La maggior parte delle scaturigini si trovano sul versante orientale della valle, sul lato cioè appartenente al Monte di Costia Grande e sulla prominenza detta Scarpa d’Orlando. Ciò dipende dalla conformazione geologica di questo territorio, costituito da starti inchinati di arenarie e scisti silicei magnesiaci. L’orientamento degli strati rocciosi è il medesimo per i due fianchi della Valle; per il monte di Costia Grande le testate superiori si trovano sul versante del monte verso Agnano e quelle inferiori nella Valle delle Fonti, allo stesso modo per il Monte di Mirteto le testate superiori si trovano nella Valle delle Fonti mentre quelle inferiori nella adiacente Valle di Asciano,
Generalmente, durante le precipitazioni, parte dell’acqua scola lungo il terreno e parte si infiltra negli strati della roccia, raggiungendo attraverso le fessurazioni naturali il versante opposto. In questo modo le acque che precipitano sul versante verso Agnano del Monte di Costia Grande, in seguito ad una lunga depurazione attraverso letti rocciosi, sgorgano purissime nelle sorgenti della Valle delle Fonti, così come quelle che si infiltrano sul versante orientale del Monte di Mirteto trovano lo sbocco nella adiacente Valle di Asciano.

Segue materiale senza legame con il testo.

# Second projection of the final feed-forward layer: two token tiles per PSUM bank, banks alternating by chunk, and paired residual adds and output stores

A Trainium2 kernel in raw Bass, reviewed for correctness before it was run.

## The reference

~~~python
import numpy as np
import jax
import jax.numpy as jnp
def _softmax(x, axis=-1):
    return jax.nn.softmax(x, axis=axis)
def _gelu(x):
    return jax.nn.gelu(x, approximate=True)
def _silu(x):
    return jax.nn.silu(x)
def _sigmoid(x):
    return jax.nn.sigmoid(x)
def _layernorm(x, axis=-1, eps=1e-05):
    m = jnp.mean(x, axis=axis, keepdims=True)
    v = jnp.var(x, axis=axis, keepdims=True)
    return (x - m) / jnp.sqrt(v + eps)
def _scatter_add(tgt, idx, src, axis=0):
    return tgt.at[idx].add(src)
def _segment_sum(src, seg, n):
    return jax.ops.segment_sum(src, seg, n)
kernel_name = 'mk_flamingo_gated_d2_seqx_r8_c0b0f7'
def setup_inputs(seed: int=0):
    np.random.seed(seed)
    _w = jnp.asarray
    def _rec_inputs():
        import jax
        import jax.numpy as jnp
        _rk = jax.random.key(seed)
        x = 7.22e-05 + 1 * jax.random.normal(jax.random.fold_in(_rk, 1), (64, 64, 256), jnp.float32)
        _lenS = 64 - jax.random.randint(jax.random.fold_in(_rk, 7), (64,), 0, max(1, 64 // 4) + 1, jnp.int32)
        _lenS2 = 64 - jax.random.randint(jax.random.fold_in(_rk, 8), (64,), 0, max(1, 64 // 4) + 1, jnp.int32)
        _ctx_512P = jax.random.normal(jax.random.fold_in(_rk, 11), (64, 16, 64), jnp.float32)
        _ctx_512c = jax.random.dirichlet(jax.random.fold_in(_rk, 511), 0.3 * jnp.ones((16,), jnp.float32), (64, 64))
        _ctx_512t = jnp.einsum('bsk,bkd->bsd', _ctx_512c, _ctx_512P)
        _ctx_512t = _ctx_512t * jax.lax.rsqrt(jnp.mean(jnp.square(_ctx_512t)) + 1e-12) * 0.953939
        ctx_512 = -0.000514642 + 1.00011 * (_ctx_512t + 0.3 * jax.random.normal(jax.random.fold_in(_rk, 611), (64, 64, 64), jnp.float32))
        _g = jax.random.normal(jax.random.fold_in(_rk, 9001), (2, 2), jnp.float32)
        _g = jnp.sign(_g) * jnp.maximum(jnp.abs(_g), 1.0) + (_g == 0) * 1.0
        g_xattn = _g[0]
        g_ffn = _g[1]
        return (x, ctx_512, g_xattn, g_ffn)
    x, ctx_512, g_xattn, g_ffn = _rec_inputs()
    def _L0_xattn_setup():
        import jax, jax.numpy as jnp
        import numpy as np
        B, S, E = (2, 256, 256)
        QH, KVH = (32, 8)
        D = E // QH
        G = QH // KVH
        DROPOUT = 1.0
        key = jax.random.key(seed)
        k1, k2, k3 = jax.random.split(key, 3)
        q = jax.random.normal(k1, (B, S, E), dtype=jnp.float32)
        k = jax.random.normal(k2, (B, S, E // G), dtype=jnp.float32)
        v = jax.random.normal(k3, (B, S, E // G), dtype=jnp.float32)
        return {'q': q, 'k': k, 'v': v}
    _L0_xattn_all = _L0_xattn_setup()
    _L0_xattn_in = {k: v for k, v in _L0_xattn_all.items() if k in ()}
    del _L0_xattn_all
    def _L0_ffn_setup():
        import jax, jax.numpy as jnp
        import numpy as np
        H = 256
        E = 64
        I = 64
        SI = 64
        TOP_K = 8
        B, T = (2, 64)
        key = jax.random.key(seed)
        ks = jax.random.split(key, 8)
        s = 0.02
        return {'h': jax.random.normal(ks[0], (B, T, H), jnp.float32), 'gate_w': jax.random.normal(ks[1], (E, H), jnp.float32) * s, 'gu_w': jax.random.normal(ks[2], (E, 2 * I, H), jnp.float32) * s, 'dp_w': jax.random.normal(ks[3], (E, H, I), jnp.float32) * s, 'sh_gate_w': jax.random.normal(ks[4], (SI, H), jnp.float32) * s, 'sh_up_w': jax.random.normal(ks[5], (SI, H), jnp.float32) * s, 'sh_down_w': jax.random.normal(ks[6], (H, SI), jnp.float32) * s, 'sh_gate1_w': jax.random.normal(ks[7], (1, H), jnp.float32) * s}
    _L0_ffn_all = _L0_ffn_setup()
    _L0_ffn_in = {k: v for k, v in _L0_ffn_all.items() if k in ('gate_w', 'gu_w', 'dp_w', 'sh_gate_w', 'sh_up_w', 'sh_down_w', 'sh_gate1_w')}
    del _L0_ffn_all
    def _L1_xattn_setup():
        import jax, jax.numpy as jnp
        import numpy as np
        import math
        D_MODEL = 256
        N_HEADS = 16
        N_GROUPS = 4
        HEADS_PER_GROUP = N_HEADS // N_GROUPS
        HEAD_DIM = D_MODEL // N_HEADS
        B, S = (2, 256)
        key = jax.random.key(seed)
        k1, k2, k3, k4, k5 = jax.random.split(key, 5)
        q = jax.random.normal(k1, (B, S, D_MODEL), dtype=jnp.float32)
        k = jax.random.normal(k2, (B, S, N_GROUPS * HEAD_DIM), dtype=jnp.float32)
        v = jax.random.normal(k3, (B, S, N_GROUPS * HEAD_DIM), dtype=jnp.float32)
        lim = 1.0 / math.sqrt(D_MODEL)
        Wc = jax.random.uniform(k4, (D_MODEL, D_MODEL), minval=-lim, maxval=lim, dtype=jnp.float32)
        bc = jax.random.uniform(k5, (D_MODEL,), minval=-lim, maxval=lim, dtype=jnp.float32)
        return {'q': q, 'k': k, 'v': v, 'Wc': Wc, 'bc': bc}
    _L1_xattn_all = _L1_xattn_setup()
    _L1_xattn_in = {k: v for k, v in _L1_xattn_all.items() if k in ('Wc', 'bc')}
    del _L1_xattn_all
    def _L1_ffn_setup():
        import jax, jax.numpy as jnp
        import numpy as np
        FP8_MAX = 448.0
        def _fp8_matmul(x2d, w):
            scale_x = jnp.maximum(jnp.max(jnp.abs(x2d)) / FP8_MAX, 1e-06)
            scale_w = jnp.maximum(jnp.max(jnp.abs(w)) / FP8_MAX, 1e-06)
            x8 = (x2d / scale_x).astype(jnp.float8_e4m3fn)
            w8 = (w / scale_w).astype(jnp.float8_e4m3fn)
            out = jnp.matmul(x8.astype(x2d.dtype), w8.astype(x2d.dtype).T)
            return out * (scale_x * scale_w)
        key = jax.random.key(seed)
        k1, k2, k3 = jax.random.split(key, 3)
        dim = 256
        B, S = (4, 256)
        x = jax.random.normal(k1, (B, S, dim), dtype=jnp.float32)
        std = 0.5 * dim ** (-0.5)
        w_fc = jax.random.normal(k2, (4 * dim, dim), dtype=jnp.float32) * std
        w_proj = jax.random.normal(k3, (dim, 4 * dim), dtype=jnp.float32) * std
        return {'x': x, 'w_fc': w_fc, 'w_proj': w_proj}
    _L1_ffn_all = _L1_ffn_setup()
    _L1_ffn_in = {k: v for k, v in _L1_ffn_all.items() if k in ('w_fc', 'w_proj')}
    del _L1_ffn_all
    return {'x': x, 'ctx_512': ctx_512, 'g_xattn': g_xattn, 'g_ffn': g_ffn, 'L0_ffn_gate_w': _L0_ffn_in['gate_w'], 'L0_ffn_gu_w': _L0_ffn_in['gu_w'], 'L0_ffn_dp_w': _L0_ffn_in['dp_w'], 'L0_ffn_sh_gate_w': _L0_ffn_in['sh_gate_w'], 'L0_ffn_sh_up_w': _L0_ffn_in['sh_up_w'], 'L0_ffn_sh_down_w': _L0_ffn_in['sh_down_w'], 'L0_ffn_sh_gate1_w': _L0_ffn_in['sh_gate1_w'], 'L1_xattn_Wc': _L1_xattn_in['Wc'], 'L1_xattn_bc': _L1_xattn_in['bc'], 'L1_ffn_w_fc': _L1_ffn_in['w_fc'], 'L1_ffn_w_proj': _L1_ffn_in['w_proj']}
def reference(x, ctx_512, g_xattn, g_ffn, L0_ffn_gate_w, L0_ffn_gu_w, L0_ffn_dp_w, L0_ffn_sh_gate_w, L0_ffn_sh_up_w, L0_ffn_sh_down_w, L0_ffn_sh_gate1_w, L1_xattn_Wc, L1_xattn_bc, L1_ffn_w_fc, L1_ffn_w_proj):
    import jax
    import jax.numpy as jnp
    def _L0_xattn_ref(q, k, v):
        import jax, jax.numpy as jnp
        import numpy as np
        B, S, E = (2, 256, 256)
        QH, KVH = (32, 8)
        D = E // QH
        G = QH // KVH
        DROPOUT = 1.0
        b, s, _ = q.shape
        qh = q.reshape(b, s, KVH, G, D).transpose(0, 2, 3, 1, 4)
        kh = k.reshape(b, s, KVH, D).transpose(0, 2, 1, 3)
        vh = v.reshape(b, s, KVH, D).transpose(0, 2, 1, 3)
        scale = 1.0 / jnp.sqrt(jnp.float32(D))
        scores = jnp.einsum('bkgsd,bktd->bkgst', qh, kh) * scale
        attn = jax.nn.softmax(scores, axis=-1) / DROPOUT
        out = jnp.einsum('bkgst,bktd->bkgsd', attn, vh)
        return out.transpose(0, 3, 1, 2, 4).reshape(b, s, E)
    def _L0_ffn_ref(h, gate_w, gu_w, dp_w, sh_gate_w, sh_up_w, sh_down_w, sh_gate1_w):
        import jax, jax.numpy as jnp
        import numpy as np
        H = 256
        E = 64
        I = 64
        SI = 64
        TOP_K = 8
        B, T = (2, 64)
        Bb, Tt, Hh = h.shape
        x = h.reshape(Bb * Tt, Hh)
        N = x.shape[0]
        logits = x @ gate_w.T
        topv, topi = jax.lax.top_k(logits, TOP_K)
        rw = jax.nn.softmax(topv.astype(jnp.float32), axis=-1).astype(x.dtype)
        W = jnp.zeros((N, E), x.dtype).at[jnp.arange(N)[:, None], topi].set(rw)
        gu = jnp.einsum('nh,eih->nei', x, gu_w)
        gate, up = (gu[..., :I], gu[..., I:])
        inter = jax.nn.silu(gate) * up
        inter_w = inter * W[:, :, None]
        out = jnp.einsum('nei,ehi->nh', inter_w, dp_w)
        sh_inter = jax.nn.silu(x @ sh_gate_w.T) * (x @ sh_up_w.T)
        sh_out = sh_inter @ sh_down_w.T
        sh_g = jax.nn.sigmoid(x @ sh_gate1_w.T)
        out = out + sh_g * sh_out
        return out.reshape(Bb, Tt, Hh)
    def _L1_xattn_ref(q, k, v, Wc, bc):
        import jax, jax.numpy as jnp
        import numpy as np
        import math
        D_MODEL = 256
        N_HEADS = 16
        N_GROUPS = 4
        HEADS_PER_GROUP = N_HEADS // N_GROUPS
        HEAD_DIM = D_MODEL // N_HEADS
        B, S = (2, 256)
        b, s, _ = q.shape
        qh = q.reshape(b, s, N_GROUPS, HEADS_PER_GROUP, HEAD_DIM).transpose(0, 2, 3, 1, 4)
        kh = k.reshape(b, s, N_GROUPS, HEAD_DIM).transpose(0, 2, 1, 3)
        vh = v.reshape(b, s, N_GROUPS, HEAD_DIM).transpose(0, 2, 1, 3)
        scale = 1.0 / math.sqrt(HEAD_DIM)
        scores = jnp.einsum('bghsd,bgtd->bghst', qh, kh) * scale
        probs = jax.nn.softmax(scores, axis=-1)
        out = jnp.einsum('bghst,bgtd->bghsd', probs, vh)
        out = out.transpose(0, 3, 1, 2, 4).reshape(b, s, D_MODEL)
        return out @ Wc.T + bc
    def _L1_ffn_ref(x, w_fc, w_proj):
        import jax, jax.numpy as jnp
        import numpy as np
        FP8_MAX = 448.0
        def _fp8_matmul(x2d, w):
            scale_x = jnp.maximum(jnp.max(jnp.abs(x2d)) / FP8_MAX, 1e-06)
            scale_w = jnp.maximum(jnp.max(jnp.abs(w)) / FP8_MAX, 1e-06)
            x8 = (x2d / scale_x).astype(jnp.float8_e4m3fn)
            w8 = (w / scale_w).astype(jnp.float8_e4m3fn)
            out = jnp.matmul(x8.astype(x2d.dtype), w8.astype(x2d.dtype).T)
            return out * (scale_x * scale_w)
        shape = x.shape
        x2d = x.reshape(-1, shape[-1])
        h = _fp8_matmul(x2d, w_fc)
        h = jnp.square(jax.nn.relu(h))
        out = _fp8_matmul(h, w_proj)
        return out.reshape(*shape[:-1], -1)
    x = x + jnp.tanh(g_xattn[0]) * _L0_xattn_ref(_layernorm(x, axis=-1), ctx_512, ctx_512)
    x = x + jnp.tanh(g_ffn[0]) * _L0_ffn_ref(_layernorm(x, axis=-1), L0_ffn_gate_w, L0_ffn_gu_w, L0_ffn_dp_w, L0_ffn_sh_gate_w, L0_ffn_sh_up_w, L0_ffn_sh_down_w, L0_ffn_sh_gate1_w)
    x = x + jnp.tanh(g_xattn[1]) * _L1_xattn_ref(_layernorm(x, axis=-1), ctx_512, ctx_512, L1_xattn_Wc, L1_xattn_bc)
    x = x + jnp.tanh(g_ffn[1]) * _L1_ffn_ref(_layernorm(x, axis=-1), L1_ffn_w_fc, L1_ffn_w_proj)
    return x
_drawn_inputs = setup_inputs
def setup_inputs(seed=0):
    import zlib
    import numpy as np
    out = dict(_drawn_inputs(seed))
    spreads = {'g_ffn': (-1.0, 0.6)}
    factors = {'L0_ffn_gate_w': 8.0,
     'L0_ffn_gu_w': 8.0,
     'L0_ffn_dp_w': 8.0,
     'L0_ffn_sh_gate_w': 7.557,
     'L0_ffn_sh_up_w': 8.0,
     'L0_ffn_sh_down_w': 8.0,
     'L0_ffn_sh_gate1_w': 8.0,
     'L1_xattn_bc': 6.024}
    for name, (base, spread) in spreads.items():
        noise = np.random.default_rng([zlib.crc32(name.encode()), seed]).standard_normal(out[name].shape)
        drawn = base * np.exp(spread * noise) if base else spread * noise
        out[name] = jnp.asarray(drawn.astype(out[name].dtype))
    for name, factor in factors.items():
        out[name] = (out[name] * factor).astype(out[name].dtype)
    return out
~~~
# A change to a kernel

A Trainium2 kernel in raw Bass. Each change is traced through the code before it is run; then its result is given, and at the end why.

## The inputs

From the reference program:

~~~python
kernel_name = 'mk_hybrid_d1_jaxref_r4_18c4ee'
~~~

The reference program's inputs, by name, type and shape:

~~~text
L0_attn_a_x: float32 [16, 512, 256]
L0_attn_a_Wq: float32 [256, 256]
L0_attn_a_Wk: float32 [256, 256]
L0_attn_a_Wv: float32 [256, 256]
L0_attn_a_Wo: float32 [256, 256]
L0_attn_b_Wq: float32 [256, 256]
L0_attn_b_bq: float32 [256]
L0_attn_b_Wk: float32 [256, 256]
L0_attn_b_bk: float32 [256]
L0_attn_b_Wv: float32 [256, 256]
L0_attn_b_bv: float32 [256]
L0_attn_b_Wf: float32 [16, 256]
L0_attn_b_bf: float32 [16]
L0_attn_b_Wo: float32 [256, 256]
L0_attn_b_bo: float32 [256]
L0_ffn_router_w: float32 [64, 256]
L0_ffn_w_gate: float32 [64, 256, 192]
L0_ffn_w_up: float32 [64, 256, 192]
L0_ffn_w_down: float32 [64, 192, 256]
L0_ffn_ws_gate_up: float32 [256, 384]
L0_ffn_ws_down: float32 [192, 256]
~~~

La mancanza di scaturigini nella pianura pisana ha reso ancora più preziose le sorgenti della Valle delle Fonti e durante la metà del Cinquecento nacque l’esigenza di incanalare queste acque e portarle sino a Pisa. In quel periodo infatti la città si riforniva con acqua piovana, depurata e raccolta in cisterne o nel peggiore dei casi con acque provenienti da pozzi che in molti casi attingevano da falde di origine salmastra.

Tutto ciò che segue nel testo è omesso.